Nach dem Schwimmen kann man in der Infrarotsauna, im Tecaldarium, Aromabad, der Dampfsauna, der finnischen Sauna oder im Bio-Saunarium schwitzen. Von der Bade- und Saunalandschaft hat man direkten Zugang zum SPA, der in 24 Behandlungsräumen die tollsten Arrangements anbietet: Schon mal im „Wasserklangbett“ oder auf der „Quarz-Sand-Liege“ gelegen? Einen „Private-SPA“-Bereich genutzt? Dich von zweihundert Düsen im Whirlpool massieren lassen? Hier ist es neben zahlreichen anderen kosmetischen und wohltuenden Angeboten möglich! Theo Deimann gründete bereits 1997 mit gleichgesinnten Kollegen die „Kooperation Wellness-Hotels-Deutschland“ (heute „Wellness Hotels & Resorts WHR“), um gemeinsame Standards zu erarbeiten und im Austausch die Wellnessangebote laufend weiter zu entwickeln.
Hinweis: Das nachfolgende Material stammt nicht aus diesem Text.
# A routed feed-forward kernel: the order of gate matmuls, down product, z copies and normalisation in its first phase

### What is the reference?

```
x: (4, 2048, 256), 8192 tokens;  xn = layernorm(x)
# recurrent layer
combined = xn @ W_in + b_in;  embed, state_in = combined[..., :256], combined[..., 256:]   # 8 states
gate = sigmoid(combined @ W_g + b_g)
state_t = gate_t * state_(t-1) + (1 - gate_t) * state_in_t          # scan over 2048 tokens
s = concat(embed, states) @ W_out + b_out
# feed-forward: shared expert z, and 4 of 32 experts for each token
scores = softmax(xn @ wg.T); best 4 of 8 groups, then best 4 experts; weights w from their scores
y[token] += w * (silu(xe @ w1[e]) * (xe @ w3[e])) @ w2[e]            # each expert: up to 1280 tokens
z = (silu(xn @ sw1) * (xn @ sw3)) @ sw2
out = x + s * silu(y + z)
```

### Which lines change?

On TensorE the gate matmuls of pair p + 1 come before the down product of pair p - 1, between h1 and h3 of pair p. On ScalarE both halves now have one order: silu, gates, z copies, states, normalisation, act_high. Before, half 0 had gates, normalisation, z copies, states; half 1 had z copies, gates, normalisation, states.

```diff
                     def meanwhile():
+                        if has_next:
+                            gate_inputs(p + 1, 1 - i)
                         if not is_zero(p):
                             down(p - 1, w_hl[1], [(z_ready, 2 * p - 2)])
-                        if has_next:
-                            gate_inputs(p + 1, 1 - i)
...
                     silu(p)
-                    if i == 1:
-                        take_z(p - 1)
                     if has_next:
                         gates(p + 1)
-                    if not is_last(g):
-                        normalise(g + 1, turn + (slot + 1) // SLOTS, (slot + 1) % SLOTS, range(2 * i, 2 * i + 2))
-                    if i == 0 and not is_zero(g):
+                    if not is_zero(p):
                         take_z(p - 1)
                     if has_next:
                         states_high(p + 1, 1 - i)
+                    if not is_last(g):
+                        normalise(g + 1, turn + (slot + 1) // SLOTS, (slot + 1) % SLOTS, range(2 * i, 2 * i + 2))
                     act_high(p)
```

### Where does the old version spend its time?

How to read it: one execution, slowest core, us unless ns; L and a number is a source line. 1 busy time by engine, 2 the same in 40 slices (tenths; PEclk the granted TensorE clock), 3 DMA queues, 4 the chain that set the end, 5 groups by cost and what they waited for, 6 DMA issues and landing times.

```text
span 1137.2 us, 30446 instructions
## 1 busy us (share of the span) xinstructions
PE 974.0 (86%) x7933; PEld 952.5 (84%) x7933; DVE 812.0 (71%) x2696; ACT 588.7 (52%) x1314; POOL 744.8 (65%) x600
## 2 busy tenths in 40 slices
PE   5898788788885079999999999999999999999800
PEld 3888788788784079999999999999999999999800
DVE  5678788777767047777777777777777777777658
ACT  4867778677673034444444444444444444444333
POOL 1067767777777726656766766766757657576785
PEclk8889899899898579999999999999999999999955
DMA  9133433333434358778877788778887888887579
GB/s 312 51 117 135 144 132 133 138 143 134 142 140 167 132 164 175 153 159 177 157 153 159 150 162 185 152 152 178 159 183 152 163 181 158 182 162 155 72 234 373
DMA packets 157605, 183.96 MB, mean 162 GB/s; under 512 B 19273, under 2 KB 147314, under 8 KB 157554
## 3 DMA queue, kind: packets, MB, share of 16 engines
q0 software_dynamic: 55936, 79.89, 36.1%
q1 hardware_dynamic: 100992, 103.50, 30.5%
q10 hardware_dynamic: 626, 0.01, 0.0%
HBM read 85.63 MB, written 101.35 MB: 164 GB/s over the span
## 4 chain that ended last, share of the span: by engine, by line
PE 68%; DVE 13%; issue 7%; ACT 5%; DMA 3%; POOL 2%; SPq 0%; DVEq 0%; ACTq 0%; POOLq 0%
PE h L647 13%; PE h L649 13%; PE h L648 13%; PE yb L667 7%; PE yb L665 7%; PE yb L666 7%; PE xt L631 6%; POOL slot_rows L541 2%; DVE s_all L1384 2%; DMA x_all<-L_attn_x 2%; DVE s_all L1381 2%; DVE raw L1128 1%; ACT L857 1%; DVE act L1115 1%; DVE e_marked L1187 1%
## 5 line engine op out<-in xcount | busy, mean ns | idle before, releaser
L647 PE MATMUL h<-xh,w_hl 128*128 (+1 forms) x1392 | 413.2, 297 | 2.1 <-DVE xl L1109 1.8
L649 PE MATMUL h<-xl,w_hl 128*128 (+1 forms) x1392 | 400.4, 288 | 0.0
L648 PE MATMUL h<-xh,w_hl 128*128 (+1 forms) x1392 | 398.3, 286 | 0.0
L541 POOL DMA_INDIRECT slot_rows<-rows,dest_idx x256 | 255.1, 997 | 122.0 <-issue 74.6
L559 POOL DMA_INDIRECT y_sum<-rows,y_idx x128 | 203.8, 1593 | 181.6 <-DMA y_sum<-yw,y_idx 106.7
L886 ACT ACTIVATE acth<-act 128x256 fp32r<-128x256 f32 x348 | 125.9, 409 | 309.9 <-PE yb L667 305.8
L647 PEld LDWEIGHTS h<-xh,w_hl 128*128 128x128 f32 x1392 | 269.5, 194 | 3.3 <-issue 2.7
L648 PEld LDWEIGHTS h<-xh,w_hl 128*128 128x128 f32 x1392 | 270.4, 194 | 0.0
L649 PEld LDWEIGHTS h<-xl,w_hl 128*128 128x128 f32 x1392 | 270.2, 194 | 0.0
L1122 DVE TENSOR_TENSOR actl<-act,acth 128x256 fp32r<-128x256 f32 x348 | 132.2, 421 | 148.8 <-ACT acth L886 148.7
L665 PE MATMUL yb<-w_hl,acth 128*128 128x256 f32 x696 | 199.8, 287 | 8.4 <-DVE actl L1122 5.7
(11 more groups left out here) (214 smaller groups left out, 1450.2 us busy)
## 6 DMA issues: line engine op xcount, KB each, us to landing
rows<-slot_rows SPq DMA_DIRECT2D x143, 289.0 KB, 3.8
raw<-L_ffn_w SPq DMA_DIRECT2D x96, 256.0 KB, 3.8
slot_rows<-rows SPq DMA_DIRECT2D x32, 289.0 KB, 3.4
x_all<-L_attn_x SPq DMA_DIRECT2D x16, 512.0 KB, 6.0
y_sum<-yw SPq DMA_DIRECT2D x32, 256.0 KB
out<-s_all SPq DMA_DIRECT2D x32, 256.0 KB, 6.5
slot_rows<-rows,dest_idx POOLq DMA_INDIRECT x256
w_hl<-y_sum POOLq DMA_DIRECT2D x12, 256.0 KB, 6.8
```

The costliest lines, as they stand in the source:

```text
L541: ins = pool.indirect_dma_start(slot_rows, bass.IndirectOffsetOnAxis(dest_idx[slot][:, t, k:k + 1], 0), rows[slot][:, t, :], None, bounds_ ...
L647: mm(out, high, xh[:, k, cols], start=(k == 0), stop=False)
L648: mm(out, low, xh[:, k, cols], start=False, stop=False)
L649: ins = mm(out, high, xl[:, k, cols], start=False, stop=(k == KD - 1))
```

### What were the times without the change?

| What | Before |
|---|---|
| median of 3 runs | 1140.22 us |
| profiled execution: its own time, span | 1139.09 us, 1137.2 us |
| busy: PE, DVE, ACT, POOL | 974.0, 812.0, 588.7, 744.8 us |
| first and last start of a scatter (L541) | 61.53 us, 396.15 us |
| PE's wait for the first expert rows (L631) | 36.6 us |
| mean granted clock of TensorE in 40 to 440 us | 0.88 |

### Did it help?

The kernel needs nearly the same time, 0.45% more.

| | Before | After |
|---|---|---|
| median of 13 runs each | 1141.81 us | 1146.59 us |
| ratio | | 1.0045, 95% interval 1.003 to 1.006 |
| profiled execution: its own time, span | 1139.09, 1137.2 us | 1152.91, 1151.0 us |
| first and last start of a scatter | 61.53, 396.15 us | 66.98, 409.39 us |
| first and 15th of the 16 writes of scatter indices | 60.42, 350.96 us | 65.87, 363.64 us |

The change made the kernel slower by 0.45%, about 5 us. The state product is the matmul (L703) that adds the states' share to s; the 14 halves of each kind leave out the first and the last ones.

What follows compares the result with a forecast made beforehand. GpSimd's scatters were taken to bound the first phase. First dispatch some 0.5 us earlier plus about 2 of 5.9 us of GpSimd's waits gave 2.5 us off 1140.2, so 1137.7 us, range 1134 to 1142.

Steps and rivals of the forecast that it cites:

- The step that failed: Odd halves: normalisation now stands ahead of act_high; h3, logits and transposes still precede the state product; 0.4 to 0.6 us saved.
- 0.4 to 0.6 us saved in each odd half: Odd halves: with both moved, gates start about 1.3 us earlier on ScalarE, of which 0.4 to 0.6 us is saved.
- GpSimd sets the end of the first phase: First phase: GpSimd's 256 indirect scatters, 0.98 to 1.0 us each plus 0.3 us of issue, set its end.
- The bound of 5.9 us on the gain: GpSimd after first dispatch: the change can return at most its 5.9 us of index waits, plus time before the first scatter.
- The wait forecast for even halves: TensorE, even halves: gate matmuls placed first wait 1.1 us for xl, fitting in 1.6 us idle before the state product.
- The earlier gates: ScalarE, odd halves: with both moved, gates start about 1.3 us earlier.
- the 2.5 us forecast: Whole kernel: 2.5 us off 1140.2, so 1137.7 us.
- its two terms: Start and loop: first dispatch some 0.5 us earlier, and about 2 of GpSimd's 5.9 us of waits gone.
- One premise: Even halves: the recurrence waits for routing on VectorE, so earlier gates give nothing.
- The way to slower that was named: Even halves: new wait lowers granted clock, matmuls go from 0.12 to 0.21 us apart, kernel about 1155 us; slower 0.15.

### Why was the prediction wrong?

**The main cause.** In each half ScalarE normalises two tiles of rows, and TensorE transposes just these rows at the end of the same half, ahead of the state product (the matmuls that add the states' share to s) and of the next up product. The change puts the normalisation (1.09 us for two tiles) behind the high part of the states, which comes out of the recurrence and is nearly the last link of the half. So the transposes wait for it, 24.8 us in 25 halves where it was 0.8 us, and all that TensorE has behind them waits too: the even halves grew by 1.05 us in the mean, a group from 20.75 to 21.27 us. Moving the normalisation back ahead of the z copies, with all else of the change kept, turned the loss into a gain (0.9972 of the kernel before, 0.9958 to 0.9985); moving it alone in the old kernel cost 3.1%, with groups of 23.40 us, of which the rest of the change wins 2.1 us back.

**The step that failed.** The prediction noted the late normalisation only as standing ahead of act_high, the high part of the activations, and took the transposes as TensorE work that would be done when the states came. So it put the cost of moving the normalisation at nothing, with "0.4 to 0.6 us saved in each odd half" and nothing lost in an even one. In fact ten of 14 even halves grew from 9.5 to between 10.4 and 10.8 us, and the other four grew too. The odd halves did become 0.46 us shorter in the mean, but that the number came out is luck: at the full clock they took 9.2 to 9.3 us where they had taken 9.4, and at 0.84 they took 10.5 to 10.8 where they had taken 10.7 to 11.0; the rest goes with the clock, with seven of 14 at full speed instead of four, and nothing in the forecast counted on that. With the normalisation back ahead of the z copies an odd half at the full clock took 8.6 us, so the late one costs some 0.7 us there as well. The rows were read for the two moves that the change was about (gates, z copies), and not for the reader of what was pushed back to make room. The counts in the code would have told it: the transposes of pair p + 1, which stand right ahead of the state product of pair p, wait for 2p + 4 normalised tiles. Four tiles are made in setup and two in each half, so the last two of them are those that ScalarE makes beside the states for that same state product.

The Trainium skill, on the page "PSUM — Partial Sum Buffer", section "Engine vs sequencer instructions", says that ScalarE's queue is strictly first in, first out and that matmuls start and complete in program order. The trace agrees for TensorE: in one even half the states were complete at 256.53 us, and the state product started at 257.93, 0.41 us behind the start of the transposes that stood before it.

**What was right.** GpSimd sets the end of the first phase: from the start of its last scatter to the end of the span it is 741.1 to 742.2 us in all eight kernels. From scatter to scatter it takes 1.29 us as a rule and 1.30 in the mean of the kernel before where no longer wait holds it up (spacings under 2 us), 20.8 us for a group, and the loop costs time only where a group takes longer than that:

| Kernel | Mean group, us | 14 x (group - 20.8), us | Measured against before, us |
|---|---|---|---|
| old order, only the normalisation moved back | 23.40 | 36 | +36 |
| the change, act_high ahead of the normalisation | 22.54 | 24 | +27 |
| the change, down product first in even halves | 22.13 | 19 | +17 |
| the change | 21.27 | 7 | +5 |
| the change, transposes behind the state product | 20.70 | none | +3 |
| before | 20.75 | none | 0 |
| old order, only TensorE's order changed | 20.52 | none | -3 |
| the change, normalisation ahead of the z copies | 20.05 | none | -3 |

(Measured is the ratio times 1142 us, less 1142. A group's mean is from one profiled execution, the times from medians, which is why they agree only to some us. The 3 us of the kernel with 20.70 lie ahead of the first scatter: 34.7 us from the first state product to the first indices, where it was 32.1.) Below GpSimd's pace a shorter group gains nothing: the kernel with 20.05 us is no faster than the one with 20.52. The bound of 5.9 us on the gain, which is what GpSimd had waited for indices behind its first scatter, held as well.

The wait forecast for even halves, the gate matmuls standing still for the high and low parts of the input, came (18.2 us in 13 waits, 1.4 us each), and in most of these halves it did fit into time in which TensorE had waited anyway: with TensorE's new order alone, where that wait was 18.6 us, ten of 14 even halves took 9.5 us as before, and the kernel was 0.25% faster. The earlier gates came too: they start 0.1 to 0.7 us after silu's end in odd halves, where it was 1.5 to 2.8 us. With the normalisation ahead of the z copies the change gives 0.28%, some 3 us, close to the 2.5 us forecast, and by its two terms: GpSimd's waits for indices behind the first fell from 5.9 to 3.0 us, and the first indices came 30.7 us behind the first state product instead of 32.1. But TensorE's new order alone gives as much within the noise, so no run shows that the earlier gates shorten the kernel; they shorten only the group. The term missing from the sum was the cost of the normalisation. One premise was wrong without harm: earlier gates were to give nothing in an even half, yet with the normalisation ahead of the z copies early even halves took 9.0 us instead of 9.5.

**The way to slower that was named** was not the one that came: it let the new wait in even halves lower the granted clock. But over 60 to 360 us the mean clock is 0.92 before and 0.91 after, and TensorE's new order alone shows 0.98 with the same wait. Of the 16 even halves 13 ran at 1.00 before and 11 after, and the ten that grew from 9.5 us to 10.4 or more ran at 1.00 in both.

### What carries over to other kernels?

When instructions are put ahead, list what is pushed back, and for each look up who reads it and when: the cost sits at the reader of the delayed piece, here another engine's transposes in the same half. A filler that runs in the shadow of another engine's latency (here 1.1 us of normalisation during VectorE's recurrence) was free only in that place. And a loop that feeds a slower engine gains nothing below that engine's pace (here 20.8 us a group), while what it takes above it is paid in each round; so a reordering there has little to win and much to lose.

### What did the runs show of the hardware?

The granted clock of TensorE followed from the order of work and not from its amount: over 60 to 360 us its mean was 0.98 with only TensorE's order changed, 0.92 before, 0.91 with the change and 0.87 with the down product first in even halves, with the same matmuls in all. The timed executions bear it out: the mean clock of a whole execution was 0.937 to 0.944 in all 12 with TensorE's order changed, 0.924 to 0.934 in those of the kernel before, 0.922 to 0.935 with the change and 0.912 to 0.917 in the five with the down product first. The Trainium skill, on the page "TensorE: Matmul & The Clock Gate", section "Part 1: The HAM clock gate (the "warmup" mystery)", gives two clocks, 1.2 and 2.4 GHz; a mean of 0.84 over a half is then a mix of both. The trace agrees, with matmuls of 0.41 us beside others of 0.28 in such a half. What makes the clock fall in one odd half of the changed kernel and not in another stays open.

Zum Hotel gehört außerdem eine 27-Loch-Golfanlage mit 6-Loch-Kurzplatz, Golfschule und Golf-Café-Restaurant, die nur 500 Meter entfernt liegt. Bei schlechtem Wetter kann auch im Keller des Hotels, der aufgrund einer Glaspyramide viel Tageslicht hat, gegolft werden. Auch hat die Familie Deimann das Vier-Sterne-Hotel „Störmann“ in Schmallenberg übernommen und behutsam modernisiert. Hier wird der Gast ebenfalls mit raffinierten Gerichten verwöhnt.
Damit diese zahlreichen Aufgaben bewältigt werden können, kümmern sich neben Seniorchef und -chefin auch ihre Tochter, zwei Söhne und 180 Festangestellte – darunter auch fünf eigene Hausmeister, die anfallende Reparaturen umgehend erledigen können – um den laufenden Betrieb. Passt doch mit dem „Mikrokosmos Deimann“, oder?
Alexander Greve: „Geht nicht, gibt’s nicht!“
Herr Greve, wie sind Sie zum Kochen und ins „Hotel Deimann“ gekommen?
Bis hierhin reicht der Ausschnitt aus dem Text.